The most unusual aspect of my background is probably that I exposed myself to a huge variety of techniques, avidly applying whatever I could get my hands on to the question I was tackling at the time. And that I further exposed myself to a variety of career tracks related to science, including biotech industry, medicine, outreach, science journalism, science illustration, and education development. I think this all prepared me very well for the multifaceted job of a core facility director, where I must be highly familiar with literally hundreds of pieces of equipment and dozens of projects I help apply them towards.

I was asked to include my "successes in scientific research" and my first instinct was to say that I am still alive. But as I mull over it, I am shocked with the accomplishments that my 15 years of toil in science research has yielded.

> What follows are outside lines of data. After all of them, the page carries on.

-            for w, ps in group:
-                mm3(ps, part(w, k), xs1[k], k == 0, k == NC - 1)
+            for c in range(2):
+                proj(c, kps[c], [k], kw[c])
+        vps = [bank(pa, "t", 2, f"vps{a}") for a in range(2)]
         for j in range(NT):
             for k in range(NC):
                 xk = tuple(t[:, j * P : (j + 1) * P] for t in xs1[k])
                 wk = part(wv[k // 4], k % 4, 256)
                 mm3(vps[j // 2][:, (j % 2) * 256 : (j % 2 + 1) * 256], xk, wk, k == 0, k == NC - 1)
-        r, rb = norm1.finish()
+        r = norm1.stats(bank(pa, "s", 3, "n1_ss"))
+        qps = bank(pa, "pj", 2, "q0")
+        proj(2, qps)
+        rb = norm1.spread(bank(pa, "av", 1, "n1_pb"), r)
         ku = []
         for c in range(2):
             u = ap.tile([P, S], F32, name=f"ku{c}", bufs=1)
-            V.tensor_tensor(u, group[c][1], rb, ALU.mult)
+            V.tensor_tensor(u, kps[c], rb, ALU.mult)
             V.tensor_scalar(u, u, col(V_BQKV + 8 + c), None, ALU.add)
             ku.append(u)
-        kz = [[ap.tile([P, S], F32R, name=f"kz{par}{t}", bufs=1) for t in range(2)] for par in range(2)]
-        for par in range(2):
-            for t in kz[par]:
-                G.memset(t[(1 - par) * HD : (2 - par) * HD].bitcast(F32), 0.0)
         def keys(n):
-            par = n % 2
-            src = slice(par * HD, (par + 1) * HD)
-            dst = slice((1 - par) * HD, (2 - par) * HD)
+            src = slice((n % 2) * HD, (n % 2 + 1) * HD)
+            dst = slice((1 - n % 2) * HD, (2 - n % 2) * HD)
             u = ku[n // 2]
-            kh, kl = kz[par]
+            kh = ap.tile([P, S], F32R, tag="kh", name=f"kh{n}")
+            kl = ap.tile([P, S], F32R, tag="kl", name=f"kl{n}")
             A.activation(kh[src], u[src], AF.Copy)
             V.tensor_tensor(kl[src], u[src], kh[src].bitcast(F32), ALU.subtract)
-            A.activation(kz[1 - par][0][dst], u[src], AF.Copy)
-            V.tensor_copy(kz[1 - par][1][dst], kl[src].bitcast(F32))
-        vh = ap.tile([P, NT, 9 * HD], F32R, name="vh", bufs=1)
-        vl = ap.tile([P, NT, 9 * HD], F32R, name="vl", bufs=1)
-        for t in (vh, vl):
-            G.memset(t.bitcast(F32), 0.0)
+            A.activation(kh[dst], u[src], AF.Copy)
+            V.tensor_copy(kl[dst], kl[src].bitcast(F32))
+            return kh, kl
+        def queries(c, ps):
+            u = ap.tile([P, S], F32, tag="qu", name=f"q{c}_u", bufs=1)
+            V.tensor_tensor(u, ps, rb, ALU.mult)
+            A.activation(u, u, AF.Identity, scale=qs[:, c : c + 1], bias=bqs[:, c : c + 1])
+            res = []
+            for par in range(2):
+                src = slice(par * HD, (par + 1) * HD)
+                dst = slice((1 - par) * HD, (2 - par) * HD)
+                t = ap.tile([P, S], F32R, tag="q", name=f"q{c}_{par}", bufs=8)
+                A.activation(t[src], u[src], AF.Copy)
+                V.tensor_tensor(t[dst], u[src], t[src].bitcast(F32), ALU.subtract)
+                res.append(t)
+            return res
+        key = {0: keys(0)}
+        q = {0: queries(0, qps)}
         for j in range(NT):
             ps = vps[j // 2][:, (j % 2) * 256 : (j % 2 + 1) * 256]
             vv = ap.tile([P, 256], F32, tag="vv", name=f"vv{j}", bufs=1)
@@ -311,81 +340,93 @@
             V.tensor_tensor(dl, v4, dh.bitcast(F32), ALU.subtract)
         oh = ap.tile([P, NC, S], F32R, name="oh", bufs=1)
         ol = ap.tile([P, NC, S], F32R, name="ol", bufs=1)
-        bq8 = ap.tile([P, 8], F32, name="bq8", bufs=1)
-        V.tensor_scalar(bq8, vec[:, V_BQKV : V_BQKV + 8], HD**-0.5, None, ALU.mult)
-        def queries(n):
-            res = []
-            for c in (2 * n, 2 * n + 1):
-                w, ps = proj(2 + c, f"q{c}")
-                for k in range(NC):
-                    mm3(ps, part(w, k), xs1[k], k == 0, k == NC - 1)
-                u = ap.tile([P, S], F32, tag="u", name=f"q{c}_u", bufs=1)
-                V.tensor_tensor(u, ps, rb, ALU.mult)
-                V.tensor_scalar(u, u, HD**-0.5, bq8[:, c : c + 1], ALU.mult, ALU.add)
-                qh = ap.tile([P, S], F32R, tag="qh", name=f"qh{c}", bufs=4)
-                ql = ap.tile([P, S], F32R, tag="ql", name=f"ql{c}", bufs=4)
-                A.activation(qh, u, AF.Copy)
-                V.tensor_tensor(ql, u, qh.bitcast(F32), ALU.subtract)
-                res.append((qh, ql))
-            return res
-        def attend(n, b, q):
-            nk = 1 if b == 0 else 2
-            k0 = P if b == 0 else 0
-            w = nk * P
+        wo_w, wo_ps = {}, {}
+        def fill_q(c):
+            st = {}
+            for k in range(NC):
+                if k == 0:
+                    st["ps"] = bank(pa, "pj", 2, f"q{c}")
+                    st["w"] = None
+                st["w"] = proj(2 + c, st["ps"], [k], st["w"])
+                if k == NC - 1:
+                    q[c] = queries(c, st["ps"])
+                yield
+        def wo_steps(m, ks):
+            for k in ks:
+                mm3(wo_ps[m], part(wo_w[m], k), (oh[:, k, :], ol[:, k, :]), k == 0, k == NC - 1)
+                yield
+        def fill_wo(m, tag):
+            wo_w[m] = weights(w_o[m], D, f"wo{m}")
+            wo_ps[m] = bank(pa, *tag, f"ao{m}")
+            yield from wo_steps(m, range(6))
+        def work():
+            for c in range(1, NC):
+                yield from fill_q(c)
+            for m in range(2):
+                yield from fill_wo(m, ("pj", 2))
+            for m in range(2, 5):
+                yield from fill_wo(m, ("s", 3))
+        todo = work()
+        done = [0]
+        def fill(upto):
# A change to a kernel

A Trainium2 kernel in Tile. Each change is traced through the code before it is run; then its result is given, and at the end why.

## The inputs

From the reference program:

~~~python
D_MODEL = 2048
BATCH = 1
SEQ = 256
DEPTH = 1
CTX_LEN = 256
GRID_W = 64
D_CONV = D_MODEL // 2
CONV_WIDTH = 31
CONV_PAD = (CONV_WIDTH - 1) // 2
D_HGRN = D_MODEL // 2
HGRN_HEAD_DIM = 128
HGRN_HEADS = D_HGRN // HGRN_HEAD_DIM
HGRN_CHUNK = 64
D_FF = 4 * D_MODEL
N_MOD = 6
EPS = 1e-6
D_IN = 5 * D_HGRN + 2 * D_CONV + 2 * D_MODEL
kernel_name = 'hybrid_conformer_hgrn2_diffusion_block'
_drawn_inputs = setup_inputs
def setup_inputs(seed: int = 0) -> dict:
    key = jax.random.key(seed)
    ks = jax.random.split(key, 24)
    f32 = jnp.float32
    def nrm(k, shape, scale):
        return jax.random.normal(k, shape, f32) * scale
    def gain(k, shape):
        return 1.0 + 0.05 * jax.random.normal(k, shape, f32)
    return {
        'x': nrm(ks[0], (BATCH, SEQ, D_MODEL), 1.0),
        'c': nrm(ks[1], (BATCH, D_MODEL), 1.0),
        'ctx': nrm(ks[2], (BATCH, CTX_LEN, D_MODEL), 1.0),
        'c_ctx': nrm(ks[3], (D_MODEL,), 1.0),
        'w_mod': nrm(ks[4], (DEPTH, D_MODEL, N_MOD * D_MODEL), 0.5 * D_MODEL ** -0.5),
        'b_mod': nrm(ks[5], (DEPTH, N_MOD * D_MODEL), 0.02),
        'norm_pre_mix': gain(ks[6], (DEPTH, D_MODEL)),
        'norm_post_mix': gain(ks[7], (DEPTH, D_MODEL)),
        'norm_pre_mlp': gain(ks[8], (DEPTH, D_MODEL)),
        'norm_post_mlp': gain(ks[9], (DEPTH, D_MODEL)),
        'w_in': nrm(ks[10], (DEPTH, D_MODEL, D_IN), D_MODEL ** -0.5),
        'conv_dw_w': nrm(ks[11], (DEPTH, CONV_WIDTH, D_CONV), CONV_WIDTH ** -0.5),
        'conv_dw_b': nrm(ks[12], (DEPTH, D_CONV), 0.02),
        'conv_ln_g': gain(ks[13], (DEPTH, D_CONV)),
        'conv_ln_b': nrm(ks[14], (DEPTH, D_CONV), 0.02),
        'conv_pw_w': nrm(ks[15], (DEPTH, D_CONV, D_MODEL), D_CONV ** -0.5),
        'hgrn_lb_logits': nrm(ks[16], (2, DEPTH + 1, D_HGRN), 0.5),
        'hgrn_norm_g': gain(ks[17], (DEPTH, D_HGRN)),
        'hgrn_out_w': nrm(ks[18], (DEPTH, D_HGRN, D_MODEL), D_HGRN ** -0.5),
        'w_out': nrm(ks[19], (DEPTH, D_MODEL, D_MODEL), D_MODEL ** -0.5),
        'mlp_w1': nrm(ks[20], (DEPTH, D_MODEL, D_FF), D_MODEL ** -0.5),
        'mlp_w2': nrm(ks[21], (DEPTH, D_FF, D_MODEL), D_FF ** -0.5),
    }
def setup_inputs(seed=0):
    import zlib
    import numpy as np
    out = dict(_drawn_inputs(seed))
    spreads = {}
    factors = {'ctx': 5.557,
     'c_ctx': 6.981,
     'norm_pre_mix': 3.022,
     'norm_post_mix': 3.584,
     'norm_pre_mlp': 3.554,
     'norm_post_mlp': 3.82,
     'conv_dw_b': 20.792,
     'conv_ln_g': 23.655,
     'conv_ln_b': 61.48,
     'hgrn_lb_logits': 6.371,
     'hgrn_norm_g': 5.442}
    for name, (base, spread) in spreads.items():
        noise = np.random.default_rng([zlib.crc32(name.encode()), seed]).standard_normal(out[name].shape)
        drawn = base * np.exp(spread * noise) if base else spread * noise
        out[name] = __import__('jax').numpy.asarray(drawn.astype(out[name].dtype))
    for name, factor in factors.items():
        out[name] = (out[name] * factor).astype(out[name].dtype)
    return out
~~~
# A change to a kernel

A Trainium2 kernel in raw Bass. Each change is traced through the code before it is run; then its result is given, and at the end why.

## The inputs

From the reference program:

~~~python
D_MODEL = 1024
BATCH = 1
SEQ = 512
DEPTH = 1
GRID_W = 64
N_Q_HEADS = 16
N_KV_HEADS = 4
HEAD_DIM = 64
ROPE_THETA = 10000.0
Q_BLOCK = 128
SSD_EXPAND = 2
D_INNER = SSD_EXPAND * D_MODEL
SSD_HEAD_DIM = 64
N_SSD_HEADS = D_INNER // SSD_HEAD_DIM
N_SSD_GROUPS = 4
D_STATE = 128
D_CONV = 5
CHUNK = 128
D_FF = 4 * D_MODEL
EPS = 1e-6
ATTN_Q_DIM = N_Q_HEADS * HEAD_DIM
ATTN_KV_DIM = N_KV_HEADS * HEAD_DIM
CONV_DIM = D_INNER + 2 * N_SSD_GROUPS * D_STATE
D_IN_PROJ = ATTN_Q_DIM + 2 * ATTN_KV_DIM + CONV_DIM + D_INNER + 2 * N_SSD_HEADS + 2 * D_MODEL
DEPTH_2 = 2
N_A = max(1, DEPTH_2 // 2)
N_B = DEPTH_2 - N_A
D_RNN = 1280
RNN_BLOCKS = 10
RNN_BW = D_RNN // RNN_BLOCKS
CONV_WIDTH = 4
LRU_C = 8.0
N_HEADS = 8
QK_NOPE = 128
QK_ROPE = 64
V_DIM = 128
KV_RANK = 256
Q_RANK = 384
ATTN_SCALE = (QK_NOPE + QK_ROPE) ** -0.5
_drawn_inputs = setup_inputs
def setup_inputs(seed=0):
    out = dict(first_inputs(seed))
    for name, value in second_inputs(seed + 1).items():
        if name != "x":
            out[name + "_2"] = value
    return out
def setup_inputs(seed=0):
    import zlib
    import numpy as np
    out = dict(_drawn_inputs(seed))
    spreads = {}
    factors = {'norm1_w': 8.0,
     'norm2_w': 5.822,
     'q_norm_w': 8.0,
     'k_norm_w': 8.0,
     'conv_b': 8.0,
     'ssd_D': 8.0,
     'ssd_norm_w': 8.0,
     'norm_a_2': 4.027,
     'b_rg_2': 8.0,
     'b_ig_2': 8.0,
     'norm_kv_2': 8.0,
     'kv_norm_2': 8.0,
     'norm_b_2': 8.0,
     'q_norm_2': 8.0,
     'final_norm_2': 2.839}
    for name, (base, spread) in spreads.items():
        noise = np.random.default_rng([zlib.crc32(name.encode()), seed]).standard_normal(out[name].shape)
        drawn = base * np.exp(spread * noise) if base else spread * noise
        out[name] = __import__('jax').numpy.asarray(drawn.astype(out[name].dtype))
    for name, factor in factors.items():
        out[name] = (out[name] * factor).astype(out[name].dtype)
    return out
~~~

By the time I got my bachelor's degree, I had a first author paper in a top journal and a poster prize and travel award from presenting my work to an international audience, by the time I got my PhD I was on the cover of a journal and writing a book chapter, by the time I finished my first post-doc I had received my first grant as well as a prize for an oral presentation that came with hard cash, and by the time I finished my second post-doc I had been flown to Europe to present supercomplex structures from the first interactome of intact mitochondria and I had accumulated 20 peer-reviewed publications.

Most shockingly, I just realized that I have accomplished one of the first things I set out to do, when I started in biochemistry: to observe molecular activities in their physiological context.